* [WORK INSTRUCTION]:
Please retype only the lines below that run from the one containing "Current Instruction I-7263" through the last line, both included, without altering a word.

(Beginning of DATASET)

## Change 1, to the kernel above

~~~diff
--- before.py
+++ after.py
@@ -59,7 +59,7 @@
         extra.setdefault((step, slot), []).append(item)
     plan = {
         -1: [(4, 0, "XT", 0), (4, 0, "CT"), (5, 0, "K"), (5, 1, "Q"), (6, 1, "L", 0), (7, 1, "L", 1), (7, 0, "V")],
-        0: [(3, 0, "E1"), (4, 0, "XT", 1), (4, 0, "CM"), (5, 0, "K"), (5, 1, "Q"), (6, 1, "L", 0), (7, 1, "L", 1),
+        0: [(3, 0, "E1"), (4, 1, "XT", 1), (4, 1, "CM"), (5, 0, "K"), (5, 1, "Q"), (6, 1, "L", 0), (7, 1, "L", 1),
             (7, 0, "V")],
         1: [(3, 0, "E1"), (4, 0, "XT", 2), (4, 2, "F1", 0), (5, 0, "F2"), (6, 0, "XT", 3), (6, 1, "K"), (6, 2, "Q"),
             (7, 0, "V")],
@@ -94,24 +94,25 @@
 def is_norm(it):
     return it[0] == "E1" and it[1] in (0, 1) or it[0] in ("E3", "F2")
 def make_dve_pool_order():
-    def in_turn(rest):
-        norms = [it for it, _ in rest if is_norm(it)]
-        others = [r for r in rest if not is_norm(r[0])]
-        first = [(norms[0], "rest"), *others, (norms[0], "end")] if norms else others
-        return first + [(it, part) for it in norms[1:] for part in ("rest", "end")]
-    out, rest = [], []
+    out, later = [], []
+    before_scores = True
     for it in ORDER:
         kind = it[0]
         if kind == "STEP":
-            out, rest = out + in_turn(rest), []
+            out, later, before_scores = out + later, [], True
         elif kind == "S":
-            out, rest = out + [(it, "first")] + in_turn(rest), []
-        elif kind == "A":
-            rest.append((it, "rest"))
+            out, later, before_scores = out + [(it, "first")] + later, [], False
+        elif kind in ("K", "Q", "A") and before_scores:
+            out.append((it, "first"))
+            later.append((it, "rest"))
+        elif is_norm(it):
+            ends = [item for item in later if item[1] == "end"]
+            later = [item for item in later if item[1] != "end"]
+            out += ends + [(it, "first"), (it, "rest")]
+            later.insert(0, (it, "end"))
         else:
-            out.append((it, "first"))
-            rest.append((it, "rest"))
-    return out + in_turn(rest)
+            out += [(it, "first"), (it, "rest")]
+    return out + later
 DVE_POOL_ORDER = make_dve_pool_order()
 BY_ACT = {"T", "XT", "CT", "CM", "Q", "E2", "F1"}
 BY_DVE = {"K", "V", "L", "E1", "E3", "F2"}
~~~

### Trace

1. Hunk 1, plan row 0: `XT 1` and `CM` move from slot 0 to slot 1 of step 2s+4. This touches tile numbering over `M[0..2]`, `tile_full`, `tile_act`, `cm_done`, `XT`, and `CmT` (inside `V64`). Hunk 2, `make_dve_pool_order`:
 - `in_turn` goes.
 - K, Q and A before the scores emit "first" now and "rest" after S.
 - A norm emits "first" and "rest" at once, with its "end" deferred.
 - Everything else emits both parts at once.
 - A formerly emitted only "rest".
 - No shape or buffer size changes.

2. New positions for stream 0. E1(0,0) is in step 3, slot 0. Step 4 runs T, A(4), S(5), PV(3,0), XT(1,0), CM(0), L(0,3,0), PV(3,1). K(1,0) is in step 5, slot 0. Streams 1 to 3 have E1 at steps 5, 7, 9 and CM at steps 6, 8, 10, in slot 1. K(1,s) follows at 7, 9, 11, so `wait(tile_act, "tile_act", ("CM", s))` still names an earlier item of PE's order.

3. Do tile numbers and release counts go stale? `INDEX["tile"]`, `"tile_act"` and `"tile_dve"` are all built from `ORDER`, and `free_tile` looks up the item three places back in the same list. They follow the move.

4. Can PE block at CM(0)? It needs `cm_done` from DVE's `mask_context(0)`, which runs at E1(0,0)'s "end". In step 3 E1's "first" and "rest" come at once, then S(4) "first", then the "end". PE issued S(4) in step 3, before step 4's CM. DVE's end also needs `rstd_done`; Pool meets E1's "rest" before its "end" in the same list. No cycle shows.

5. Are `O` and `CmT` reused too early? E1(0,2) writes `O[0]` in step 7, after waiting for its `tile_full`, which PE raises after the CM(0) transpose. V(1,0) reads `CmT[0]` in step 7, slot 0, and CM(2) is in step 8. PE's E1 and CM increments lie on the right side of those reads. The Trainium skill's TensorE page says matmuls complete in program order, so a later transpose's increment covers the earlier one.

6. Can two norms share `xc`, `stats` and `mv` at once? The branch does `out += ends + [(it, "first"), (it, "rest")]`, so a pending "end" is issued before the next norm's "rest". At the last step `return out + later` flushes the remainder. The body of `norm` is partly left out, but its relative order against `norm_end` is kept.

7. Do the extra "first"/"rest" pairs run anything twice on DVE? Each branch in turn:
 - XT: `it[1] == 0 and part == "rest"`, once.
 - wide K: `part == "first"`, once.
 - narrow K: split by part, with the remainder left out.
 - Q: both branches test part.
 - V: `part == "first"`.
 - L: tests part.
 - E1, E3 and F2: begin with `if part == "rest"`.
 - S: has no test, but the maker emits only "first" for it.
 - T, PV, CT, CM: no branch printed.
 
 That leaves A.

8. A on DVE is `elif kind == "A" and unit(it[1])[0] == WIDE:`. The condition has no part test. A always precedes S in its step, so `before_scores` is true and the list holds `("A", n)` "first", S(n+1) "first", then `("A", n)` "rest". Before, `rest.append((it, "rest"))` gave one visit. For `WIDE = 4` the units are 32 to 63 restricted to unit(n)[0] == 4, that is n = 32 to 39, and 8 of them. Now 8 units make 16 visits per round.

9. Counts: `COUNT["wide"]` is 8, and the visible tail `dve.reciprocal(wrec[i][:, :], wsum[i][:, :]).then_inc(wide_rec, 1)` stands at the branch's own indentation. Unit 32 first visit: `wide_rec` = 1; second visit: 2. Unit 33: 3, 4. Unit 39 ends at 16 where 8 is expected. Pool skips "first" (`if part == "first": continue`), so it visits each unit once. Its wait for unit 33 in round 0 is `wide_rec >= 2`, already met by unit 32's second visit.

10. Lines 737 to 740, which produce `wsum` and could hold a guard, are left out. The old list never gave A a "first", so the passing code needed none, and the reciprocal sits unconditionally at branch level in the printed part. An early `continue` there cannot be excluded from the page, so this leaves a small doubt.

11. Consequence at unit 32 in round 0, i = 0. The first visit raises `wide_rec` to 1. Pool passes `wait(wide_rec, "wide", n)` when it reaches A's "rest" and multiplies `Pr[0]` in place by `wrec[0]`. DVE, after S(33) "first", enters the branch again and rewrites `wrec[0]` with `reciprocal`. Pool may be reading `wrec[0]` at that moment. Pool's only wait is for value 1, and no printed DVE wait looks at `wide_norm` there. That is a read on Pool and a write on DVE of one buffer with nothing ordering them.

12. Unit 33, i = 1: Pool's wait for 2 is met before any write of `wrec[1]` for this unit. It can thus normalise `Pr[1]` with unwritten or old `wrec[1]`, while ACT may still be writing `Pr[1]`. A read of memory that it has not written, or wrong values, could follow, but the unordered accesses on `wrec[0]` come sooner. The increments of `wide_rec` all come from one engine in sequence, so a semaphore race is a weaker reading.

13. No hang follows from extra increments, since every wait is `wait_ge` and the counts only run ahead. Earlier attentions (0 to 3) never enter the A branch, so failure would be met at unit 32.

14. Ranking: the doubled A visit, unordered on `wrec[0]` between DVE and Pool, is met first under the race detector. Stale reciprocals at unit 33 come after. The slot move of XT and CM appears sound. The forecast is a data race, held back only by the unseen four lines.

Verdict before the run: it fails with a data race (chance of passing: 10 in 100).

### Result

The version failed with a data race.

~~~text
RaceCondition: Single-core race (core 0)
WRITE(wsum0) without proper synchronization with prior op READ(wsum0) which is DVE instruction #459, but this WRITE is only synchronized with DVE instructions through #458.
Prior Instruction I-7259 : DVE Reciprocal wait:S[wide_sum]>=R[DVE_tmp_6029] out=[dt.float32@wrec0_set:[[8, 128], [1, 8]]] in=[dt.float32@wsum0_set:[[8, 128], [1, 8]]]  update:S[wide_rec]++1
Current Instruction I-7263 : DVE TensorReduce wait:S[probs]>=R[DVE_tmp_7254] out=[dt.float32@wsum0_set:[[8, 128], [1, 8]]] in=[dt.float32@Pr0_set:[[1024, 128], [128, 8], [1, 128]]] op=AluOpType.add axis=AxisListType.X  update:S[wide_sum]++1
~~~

(End of DATASET)

* [ANSWER]:
Current Instruction I-7263 : DVE TensorReduce wait:S[probs]>=R[DVE_tmp_7254] out=[dt.float32@wsum0_set:[[8, 128], [1, 8]]] in=[dt.float32@Pr0_set:[[1024, 128], [128, 8], [1, 128]]] op=AluOpType.add axis=AxisListType.X  update:S[wide_sum]++1
~~~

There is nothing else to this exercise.